Newswise — This week, a new study spearheaded by the Wildlife Conservation Society found a stunning decline in the population of African forest elephants – down 62 percent in just the last decade – and attributed that decimation primarily to habitat loss and ivory poaching. Peter Wrege, a behavioral ecologist and director of the groundbreaking Elephant Listening Project at the Cornell Lab of Ornithology since 2007, comments on this new report from his research base on Gabon.

Wrege says:

“This research is critical because it is the first consolidation of best estimates of what is really happening with forest elephants. These are the only elephants still living a more-or-less normal elephant life, roaming the forests as they need to find resources and mates. But a 60 percent decline in a decade, and perhaps 10 percent of the population of 2011 killed by the end of 2012; that equals a pretty critical situation. “Protection of forest elephants is particularly challenging because they are living in tropical rainforest – the second largest in the world. They are hard to observe and that means that poachers are hard to observe. The governments of the key Central African states that still have reasonable populations of forest elephants – Gabon, Cameroon, Republic of Congo, Central African Republic – along with considerable help from conservation organizations like the U.S. Fish and Wildlife Service International Conservation Program, Wildlife Conservation Society, World Wide Fund for Nature, are all trying to step up anti-poaching efforts, but it is not easy. “Ultimately the only permanent solution is to change the demand for ivory.

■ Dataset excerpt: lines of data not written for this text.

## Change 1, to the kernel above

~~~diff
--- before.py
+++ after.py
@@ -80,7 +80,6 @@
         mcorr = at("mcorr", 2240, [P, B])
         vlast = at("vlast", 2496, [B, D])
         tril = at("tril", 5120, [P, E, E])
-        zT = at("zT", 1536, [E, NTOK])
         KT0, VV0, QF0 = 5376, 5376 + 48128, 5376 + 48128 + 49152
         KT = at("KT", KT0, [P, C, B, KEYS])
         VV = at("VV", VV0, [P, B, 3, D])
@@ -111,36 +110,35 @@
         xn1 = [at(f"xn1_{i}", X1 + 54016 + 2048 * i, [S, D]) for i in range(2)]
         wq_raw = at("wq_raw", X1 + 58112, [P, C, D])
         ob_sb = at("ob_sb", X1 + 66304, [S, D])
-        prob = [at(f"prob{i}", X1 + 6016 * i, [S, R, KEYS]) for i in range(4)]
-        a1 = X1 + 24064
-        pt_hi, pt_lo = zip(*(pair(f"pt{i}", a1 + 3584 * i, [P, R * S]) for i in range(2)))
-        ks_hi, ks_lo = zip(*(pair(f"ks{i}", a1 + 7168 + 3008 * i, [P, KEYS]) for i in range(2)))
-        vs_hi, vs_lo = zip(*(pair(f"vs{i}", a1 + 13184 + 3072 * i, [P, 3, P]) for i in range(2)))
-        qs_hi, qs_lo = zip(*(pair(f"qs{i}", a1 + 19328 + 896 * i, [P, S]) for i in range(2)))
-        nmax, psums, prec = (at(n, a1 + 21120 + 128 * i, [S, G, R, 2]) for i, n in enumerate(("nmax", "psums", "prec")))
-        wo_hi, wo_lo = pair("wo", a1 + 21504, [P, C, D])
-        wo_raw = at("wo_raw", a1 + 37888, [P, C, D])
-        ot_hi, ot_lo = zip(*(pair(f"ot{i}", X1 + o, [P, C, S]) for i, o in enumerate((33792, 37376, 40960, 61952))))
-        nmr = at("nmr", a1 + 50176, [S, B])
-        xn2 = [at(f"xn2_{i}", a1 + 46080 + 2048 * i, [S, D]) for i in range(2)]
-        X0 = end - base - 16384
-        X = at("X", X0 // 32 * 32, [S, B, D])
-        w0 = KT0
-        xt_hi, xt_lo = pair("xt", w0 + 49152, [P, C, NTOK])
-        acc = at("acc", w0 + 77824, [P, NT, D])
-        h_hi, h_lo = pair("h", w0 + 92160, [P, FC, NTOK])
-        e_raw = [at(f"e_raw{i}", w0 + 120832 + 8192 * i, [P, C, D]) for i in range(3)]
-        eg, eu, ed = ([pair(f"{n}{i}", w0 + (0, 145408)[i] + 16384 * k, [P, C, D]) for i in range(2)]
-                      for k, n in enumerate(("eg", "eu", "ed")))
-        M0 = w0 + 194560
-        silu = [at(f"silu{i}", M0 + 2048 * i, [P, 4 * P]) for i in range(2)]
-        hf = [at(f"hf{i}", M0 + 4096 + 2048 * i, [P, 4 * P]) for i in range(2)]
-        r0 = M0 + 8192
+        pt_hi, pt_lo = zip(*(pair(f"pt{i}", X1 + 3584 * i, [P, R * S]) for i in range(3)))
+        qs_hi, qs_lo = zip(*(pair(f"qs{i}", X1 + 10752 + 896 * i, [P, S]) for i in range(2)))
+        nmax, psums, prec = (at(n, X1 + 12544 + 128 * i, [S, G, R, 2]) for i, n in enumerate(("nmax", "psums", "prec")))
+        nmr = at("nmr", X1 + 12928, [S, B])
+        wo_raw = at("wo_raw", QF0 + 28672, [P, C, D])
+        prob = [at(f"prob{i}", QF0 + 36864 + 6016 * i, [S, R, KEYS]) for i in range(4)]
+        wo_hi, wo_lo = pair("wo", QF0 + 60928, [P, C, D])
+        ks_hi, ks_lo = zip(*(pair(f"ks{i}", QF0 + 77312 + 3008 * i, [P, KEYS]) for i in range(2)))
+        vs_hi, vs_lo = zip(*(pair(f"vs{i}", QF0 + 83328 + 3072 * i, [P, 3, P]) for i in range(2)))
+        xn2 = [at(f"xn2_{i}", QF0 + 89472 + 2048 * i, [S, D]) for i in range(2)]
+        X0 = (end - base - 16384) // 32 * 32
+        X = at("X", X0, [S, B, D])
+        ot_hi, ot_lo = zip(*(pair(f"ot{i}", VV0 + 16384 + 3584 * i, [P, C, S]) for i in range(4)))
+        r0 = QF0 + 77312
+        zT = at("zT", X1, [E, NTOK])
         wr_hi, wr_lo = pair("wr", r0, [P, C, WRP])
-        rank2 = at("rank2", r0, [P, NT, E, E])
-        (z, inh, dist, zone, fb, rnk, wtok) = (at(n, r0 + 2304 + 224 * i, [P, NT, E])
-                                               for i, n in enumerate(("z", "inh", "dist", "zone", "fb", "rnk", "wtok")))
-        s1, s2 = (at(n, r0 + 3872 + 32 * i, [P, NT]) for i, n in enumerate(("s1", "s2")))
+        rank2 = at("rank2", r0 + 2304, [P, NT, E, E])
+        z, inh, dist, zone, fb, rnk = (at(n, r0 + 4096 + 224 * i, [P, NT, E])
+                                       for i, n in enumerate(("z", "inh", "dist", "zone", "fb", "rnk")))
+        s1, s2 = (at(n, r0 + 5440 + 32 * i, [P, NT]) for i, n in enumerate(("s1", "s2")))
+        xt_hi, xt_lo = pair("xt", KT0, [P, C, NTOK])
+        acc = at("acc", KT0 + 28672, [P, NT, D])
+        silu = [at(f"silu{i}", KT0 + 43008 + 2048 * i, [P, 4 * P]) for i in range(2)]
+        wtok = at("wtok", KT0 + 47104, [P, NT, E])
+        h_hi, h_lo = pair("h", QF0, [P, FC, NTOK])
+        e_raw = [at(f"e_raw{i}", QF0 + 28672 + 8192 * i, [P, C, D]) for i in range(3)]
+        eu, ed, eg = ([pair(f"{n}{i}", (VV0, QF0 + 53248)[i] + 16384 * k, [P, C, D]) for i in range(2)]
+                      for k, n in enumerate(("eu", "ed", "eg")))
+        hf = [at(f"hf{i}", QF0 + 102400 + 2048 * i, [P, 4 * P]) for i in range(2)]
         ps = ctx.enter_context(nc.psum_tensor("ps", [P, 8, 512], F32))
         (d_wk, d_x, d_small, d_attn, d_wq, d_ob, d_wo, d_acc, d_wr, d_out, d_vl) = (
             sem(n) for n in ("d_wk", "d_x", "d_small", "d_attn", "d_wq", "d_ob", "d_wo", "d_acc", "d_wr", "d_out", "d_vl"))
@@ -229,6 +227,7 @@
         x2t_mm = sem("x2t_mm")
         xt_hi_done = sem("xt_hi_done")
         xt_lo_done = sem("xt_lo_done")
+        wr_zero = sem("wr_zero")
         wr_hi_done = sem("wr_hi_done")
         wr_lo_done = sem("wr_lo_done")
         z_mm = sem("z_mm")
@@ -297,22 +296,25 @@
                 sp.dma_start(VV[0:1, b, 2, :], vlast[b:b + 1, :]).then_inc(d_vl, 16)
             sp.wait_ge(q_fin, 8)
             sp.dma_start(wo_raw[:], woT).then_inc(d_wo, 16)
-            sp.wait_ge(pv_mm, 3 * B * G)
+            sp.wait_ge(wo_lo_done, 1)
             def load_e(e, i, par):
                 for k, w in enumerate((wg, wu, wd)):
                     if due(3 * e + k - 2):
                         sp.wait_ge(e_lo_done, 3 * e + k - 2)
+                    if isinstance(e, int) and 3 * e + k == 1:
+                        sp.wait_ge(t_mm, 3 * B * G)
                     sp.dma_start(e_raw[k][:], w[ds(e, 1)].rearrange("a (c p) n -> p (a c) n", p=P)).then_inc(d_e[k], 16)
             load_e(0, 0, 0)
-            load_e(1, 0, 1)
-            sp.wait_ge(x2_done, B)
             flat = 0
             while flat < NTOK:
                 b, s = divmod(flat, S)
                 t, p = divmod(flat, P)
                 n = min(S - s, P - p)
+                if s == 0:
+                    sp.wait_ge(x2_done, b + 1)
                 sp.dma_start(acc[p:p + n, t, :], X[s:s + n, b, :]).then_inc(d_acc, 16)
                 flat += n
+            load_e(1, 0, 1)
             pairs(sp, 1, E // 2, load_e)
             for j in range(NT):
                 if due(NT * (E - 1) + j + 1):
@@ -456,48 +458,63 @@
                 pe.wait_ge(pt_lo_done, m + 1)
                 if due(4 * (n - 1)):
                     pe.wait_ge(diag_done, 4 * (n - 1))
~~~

It is a very beautiful material, which explains why it has been so prized for centuries. But the animals that carry that ivory are more beautiful still, with high intelligence, empathy for other individuals in distress, highly emotional response to the death even of unrelated elephants – these animals, like ourselves, have long and complex lives. If the buyers of insignificant trinkets, even beautiful works of art, made at the cost of these animal's lives only understood at what cost their desires were being fulfilled, I have to believe they would stop. “Humans are also a species with empathy – why do we not show it toward the other magnificent creatures that share our world?”